UnbiasedNets: A Dataset Diversification Framework for Robustness Bias Alleviation in Neural Networks

Performance of trained neural network (NN) models, in terms of testing accuracy, has improved remarkably over the past several years, especially with the advent of deep learning. However, even the most accurate NNs can be biased toward a specific output classification due to the inherent bias in the available training datasets, which may propagate to the real-world implementations.
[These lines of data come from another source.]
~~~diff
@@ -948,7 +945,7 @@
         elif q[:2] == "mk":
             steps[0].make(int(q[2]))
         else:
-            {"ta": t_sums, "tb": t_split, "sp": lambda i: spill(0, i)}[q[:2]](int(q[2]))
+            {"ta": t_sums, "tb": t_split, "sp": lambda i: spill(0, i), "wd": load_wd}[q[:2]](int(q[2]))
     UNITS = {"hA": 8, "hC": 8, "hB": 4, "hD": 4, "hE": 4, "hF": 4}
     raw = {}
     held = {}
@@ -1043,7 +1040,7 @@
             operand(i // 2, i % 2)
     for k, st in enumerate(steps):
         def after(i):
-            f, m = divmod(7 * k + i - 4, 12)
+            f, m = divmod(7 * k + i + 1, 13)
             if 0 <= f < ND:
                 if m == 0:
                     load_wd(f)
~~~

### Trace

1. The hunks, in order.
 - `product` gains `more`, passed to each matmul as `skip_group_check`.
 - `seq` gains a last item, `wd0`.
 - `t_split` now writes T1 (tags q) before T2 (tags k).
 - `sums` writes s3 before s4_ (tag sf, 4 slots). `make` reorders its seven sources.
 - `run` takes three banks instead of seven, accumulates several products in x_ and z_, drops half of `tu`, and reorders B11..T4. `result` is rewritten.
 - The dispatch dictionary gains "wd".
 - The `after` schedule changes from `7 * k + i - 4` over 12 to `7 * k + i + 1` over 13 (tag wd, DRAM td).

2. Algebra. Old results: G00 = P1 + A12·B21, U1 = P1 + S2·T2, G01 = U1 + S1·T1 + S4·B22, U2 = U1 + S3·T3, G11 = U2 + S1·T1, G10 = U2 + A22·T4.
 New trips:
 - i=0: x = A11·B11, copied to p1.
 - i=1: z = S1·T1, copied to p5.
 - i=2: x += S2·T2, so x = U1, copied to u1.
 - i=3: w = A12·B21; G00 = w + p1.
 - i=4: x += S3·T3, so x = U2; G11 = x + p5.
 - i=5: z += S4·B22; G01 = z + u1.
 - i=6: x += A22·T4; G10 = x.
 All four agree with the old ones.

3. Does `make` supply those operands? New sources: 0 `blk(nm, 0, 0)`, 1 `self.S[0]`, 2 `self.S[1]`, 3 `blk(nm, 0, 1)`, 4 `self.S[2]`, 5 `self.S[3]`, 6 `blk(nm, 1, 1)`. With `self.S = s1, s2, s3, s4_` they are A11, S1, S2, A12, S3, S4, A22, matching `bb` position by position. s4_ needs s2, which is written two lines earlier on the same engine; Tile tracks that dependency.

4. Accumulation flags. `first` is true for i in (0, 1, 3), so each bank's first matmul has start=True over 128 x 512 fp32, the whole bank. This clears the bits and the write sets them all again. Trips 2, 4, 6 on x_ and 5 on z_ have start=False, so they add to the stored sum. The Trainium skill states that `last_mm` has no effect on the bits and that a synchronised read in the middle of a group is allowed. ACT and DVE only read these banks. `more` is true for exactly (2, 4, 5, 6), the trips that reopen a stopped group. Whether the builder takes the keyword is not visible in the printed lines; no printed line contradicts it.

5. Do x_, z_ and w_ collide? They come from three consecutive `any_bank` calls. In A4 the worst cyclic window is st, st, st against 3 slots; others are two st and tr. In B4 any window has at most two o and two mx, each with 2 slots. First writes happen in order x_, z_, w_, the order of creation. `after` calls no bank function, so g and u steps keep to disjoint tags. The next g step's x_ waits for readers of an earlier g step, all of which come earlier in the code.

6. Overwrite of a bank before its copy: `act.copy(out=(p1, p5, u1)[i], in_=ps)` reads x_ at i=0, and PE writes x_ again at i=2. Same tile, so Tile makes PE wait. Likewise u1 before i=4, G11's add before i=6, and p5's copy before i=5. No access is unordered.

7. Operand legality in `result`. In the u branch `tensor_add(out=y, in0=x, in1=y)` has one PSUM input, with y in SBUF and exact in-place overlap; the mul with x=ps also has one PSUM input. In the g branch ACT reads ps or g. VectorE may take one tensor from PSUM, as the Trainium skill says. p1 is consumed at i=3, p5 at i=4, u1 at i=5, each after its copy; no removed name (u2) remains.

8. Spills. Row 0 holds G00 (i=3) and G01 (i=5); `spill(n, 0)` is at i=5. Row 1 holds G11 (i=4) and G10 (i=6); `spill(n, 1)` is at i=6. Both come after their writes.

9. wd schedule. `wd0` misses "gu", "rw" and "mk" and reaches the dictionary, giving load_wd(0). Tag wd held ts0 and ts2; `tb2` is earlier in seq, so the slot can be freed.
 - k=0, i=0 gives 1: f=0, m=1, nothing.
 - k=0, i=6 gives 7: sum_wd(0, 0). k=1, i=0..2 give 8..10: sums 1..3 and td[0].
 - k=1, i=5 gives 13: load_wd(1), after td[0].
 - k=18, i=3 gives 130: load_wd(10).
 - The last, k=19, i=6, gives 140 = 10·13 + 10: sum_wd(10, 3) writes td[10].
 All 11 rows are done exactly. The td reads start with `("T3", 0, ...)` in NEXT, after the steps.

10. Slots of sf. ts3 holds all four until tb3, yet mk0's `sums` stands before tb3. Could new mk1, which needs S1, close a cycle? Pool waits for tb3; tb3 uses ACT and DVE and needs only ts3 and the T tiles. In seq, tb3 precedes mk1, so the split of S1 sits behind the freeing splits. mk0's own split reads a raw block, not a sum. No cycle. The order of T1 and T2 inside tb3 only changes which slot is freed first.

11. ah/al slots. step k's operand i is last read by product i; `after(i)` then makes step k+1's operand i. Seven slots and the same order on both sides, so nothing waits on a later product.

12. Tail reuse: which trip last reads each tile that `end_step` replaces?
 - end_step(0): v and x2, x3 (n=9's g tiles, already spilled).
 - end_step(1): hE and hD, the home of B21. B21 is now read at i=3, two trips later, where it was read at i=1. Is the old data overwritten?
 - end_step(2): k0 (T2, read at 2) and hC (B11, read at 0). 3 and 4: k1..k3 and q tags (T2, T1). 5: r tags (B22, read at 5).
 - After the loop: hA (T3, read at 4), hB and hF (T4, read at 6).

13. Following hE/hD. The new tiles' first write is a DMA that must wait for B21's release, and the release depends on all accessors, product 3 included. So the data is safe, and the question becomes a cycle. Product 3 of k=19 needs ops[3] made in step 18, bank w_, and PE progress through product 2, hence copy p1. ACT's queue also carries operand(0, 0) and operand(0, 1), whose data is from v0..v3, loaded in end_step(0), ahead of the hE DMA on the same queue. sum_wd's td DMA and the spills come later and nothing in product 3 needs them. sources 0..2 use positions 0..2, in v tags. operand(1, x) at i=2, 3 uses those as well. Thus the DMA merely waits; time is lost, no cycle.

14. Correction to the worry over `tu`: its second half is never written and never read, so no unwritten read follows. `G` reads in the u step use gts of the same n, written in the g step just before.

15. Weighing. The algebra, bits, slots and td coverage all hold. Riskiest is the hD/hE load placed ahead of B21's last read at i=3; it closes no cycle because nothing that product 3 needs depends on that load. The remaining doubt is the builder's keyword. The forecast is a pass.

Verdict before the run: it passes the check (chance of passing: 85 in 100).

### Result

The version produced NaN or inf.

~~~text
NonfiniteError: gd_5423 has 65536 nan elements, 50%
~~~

This paper deals with the robustness bias, i.e., the bias exhibited by the trained NN by having a significantly large robustness to noise for a certain output class, as compared to the remaining output classes. The bias is shown to result from imbalanced datasets, i.e., the datasets where all output classes are not equally represented. Towards this, we propose the UnbiasedNets framework, which leverages K-means clustering and the NN's noise tolerance to diversify the given training dataset, even from relatively smaller datasets. This generates balanced datasets and reduces the bias within the datasets themselves. To the best of our knowledge, this is the first framework catering to the robustness bias problem in NNs. We use real-world datasets to demonstrate the efficacy of the UnbiasedNets for data diversification, in case of both binary and multi-label classifiers. The results are compared to well-known tools aimed at generating balanced datasets, and illustrate how existing works have limited success while addressing the robustness bias. In contrast, UnbiasedNets provides a notable improvement over existing works, while even reducing the robustness bias significantly in some cases, as observed by comparing the NNs trained on the diversified and original datasets.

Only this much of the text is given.